イオビ氏は6日、フェイスブックに「上院議員に選出されて非常にうれしい。新たな冒険が始まった」と当選を伝えた。イタリア下院で2人の黒人議員が当選したことはあるが上院では初めて。2人の黒人下院議員はいずれも移民に寛大な中道左派の民主党だ。

1970年に勉強のためにイタリアに移住したイオビ氏は、1995年に北部スピラノで同盟所属の地方議員を務めたこともあった。2014年から同盟の移民・安全保障部門の責任者兼報道担当を務めたイオビ氏は「人種主義は不法移民でもたらされる」とし、不法移民60万人を本国から追放するという同盟の政策を積極的に広報した。イオビ氏は同盟が極右指向の人種主義政党という批判に対して、「同盟はむしろ人種主義に対抗する保護者」とし、「健全で統制された移民を支持する」と反論した。
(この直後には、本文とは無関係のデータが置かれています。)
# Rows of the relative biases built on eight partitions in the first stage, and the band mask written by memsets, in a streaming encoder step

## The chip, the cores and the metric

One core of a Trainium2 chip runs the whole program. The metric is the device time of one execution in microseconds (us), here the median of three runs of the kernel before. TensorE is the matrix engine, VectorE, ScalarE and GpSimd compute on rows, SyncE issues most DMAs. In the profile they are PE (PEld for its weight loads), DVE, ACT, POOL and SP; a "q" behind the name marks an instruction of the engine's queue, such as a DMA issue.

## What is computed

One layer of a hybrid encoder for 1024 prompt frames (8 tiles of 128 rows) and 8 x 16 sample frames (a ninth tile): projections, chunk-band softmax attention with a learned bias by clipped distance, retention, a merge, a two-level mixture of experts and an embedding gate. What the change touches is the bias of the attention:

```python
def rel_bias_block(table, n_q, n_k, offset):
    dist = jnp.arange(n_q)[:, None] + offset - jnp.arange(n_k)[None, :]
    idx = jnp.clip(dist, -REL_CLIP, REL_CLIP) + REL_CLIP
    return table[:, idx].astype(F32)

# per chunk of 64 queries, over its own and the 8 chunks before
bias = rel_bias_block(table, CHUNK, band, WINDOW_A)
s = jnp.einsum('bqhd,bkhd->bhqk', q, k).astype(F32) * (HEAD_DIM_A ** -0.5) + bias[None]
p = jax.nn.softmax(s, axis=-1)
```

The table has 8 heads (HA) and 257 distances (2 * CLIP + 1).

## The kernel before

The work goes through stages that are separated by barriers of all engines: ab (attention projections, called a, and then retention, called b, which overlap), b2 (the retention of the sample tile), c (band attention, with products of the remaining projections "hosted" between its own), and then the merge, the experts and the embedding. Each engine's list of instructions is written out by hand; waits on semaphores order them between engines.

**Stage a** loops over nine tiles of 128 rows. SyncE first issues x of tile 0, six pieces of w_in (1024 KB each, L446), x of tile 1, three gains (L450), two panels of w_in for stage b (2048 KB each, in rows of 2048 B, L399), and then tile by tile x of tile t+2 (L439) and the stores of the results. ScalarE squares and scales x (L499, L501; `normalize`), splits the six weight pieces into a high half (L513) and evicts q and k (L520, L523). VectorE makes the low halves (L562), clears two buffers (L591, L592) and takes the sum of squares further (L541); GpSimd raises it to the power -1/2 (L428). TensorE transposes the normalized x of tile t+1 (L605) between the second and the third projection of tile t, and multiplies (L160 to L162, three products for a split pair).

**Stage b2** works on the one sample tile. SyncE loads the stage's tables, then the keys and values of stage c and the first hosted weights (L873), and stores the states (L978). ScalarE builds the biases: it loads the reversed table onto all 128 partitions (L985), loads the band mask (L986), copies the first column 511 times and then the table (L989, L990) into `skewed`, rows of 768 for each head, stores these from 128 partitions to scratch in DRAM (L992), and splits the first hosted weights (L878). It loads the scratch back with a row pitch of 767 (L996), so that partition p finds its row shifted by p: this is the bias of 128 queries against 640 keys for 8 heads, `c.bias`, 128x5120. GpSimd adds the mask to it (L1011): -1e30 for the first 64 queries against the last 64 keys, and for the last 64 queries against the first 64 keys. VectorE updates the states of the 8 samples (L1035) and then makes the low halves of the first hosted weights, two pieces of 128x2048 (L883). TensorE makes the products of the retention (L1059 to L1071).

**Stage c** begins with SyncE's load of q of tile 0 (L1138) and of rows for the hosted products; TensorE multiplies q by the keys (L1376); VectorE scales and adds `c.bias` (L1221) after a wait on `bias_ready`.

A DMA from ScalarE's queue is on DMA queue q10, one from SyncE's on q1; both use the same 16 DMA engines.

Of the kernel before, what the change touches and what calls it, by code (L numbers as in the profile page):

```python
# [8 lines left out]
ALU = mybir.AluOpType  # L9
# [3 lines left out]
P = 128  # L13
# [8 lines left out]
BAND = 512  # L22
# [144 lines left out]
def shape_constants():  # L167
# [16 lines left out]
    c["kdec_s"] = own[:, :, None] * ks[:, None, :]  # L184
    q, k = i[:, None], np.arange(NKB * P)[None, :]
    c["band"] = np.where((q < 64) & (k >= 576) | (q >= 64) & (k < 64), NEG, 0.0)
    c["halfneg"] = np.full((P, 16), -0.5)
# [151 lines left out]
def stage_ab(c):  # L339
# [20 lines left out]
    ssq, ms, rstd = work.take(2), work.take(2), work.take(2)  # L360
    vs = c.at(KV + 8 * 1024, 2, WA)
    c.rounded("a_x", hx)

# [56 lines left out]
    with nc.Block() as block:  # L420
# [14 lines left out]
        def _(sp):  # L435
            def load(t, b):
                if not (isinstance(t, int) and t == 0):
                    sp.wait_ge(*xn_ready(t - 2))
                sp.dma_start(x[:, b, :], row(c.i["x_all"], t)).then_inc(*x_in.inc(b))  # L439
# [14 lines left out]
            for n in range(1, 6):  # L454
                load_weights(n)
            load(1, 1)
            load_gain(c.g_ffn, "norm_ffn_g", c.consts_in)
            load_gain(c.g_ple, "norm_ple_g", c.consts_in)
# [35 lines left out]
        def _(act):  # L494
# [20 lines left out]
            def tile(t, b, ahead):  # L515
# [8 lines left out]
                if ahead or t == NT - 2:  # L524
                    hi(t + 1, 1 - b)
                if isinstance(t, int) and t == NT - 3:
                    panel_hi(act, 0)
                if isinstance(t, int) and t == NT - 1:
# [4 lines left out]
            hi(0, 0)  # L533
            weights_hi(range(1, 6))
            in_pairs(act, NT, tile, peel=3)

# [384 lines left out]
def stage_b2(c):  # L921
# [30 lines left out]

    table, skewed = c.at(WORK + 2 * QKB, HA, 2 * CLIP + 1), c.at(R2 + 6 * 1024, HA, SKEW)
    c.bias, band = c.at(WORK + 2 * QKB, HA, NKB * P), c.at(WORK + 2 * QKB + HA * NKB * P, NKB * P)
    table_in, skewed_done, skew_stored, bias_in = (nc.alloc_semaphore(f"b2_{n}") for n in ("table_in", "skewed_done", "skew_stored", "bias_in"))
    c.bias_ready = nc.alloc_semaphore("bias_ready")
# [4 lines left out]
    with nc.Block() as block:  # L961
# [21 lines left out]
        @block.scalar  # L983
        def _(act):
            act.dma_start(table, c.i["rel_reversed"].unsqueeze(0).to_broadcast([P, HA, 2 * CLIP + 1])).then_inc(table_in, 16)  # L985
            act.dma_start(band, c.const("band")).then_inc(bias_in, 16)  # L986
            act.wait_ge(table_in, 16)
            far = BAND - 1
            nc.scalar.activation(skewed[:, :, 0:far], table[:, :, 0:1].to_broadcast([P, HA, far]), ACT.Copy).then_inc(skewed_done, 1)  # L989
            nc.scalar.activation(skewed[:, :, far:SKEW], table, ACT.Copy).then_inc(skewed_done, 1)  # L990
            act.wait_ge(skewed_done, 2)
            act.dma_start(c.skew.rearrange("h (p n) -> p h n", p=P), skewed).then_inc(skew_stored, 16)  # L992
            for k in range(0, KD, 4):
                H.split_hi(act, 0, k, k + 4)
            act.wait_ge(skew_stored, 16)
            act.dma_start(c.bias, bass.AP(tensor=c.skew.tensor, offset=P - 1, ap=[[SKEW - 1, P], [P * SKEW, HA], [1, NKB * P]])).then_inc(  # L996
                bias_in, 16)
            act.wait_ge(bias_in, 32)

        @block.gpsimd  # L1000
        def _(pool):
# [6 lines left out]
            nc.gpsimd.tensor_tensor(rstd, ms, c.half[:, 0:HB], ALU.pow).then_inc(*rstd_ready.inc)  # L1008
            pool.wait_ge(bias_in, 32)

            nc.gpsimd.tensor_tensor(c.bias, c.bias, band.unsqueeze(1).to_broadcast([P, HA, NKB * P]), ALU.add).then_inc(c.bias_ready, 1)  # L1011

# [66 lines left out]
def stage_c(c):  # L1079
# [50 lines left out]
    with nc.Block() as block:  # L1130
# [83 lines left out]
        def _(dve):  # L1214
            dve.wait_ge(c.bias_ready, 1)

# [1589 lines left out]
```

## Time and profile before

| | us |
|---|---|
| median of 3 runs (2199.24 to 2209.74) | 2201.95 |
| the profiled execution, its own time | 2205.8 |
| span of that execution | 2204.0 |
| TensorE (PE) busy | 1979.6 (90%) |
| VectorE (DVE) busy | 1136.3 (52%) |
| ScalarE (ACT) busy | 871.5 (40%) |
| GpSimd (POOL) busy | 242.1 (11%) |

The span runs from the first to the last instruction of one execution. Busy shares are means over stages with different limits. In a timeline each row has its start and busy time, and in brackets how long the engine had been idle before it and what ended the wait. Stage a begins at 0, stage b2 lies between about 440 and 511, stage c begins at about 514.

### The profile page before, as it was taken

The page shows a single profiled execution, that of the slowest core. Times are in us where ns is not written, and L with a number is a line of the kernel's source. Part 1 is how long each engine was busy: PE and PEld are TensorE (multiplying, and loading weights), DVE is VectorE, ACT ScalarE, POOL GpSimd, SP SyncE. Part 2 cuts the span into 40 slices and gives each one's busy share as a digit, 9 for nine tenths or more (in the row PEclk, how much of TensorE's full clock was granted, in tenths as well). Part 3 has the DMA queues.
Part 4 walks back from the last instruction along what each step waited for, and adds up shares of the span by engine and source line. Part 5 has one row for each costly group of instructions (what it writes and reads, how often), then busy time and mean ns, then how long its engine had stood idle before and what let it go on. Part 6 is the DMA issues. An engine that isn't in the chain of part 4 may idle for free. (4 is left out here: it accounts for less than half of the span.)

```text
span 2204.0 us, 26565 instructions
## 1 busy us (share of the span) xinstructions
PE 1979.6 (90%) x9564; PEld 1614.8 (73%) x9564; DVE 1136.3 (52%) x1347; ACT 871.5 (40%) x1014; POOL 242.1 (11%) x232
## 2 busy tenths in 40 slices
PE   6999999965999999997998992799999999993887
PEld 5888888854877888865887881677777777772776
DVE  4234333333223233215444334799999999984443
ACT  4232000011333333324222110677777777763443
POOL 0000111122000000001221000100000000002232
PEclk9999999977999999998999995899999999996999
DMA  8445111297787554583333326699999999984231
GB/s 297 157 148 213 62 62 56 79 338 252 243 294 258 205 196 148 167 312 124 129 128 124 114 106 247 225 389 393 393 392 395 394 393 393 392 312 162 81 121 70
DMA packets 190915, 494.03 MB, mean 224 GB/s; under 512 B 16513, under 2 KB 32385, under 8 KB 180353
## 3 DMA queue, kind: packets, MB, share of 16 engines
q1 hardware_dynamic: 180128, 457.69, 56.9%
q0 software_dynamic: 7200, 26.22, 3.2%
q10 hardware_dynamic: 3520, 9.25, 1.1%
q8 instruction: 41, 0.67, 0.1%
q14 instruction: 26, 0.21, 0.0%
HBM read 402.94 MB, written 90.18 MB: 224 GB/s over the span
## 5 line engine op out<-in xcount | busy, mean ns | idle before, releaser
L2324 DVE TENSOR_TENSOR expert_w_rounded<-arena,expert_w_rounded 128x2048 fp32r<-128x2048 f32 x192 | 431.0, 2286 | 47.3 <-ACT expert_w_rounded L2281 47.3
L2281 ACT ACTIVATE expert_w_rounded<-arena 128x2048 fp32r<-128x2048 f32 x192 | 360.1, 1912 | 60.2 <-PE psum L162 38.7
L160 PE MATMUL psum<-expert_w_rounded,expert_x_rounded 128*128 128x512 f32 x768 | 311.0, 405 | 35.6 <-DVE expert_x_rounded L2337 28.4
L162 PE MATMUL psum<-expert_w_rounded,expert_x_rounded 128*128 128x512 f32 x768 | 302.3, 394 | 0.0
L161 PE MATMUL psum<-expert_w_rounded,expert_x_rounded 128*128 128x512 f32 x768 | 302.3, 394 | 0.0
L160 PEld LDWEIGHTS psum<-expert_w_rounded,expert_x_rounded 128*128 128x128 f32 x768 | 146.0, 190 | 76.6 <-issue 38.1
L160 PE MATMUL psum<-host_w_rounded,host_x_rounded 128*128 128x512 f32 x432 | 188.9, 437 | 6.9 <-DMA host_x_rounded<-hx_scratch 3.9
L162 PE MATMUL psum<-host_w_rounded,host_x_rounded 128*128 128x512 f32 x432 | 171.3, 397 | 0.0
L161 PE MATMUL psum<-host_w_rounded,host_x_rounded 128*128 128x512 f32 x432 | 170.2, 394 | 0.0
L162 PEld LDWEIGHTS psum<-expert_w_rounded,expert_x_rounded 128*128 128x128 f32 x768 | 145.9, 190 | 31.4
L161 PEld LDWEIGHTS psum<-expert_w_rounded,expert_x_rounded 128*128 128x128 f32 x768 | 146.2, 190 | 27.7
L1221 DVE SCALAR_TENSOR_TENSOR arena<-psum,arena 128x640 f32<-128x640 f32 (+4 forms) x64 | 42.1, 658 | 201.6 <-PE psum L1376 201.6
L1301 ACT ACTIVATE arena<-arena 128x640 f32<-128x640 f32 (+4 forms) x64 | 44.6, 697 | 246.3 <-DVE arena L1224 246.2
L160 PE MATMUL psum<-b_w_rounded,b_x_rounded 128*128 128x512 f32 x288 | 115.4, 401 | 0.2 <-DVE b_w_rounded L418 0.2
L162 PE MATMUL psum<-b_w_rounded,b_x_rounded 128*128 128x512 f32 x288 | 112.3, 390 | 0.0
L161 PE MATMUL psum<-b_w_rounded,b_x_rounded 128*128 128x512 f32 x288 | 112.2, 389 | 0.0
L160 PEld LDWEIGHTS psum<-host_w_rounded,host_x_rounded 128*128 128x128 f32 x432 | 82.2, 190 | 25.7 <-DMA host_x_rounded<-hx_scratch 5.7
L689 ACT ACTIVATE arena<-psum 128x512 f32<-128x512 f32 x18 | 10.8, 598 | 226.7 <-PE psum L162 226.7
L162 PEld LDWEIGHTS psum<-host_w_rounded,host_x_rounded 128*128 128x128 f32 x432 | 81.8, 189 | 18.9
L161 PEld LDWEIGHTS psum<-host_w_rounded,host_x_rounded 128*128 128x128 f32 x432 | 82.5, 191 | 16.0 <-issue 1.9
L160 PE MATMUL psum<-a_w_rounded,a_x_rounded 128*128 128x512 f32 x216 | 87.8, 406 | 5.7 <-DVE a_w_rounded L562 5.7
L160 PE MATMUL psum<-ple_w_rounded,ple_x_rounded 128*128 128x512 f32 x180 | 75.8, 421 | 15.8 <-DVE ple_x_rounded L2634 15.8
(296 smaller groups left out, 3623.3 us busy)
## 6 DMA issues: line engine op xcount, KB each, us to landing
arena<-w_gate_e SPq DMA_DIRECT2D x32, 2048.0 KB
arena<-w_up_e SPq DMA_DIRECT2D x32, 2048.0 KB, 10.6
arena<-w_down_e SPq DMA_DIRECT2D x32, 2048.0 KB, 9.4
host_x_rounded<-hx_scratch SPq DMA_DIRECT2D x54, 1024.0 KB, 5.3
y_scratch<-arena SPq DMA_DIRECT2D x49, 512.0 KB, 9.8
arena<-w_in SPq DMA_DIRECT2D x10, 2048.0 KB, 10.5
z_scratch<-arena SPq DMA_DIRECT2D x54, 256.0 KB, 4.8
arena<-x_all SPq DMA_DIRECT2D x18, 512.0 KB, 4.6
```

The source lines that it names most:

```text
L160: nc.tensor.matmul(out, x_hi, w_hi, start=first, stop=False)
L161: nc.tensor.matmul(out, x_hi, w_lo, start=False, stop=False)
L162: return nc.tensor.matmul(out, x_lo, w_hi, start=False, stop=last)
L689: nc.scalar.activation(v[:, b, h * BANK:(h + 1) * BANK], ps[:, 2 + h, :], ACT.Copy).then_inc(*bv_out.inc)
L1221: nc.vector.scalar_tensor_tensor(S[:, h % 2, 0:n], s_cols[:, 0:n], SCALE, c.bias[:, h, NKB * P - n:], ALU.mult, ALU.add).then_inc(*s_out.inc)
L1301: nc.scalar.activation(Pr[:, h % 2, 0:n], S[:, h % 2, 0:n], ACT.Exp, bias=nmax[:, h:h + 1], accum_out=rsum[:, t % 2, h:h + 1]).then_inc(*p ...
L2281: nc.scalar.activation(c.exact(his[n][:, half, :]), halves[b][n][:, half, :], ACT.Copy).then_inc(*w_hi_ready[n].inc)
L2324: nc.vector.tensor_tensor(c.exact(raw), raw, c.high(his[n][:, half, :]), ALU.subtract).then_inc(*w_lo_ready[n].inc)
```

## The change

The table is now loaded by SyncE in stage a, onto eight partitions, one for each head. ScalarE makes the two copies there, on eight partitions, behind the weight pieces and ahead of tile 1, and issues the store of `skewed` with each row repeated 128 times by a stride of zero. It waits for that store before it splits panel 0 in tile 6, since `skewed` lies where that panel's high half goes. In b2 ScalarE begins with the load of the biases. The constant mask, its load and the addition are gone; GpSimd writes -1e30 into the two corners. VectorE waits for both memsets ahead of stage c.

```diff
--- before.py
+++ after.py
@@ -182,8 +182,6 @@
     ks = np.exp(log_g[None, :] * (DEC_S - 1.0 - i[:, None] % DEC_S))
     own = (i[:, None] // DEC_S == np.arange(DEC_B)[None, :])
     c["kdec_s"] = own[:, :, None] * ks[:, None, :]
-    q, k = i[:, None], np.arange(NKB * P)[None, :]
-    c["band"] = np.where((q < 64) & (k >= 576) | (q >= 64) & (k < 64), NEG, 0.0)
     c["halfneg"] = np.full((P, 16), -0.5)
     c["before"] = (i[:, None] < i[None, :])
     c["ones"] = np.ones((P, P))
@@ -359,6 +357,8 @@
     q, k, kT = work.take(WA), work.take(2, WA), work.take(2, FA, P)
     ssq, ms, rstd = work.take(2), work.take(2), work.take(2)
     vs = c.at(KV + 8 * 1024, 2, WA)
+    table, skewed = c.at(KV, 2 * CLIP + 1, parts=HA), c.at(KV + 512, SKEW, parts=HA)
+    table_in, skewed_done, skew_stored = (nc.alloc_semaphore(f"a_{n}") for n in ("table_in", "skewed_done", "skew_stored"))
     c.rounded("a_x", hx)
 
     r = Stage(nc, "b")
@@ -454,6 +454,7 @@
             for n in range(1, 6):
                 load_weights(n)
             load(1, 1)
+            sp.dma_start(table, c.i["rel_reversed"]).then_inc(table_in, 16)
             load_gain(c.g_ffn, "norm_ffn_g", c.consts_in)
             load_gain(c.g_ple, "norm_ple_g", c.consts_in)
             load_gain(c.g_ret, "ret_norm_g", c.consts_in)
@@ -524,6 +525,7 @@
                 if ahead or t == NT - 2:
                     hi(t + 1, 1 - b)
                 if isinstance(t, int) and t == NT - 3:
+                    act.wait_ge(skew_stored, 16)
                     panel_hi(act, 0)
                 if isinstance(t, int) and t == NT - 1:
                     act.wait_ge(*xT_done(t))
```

同盟のマテオ・サルビーニ党首も初の黒人上院議員の誕生に関して質問を受け、「人種主義は左派にだけ存在する」と反論した。

総選挙後、第一党になった極左ポピュリズム政党「五つ星運動」と政治勢力では1位を占めた右派連合の同盟は、互いに自党主導の政府が構成されるべきであると牽制しあっている。
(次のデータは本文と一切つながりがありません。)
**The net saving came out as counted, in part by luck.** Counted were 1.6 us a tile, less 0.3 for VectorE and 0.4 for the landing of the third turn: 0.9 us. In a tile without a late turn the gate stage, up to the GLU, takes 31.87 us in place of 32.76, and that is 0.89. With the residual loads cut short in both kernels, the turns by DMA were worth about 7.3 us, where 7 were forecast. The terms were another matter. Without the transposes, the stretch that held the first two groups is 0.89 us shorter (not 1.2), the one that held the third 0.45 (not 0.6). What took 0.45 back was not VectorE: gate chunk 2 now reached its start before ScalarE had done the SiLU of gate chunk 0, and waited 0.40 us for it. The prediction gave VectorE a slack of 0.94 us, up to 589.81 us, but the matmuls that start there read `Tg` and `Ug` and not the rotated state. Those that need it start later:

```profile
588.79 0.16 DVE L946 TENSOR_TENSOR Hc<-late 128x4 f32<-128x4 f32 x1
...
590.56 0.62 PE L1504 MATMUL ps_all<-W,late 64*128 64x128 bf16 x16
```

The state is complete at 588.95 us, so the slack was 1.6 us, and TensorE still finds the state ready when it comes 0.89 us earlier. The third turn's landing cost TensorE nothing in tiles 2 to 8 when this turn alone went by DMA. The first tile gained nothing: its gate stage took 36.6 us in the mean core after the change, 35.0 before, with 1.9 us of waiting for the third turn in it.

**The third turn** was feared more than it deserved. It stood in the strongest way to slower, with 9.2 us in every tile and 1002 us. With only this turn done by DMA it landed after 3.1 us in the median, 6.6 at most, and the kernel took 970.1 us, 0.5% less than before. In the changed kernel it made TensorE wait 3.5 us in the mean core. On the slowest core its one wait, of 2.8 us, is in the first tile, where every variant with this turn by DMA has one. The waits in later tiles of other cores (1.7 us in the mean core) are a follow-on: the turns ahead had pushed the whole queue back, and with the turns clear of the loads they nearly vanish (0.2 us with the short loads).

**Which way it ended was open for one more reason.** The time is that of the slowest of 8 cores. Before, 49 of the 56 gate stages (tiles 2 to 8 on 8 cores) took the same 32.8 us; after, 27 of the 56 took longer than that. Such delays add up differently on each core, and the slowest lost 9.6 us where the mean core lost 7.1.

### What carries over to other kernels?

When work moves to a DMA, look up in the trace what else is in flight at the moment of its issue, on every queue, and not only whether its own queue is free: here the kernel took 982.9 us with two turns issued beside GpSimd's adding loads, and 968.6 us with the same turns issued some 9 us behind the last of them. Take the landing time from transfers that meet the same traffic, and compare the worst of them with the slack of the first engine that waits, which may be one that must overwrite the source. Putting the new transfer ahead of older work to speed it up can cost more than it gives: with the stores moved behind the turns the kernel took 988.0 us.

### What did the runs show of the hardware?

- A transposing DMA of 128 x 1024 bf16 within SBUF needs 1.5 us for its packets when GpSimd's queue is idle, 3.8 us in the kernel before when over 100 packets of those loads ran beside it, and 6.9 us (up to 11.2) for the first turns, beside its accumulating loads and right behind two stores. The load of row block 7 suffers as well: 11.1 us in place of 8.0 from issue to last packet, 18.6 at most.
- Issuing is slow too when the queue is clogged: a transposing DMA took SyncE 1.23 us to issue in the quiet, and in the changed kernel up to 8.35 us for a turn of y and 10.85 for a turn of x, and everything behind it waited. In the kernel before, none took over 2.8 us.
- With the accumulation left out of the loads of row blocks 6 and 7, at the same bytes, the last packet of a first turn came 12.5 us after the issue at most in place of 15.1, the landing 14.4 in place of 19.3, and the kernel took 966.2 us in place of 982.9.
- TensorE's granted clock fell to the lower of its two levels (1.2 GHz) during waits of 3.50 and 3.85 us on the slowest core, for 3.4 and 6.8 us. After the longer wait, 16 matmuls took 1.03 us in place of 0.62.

五つ星運動は中道左派の民主党との左派連合を念頭に置いている。マッテオ・レンツィ前首相は4日、民主党代表の辞任を宣言する記者会見に続き5日にもフェイスブックに「同盟や五つ星運動を支持することは悲劇的な失敗だ」と反対意見を明確にした。しかし、党内のライバルであるプーリア州知事のミケーレ・エミリアーノ氏は「五つ星運動が率いる政府を支持しなければならない。さもなければ右派政府が誕生する」と意見が異なる。右派連合だけでは政府の構成に50議席足りない同盟は、五つ星運動や民主党との連帯を構想している。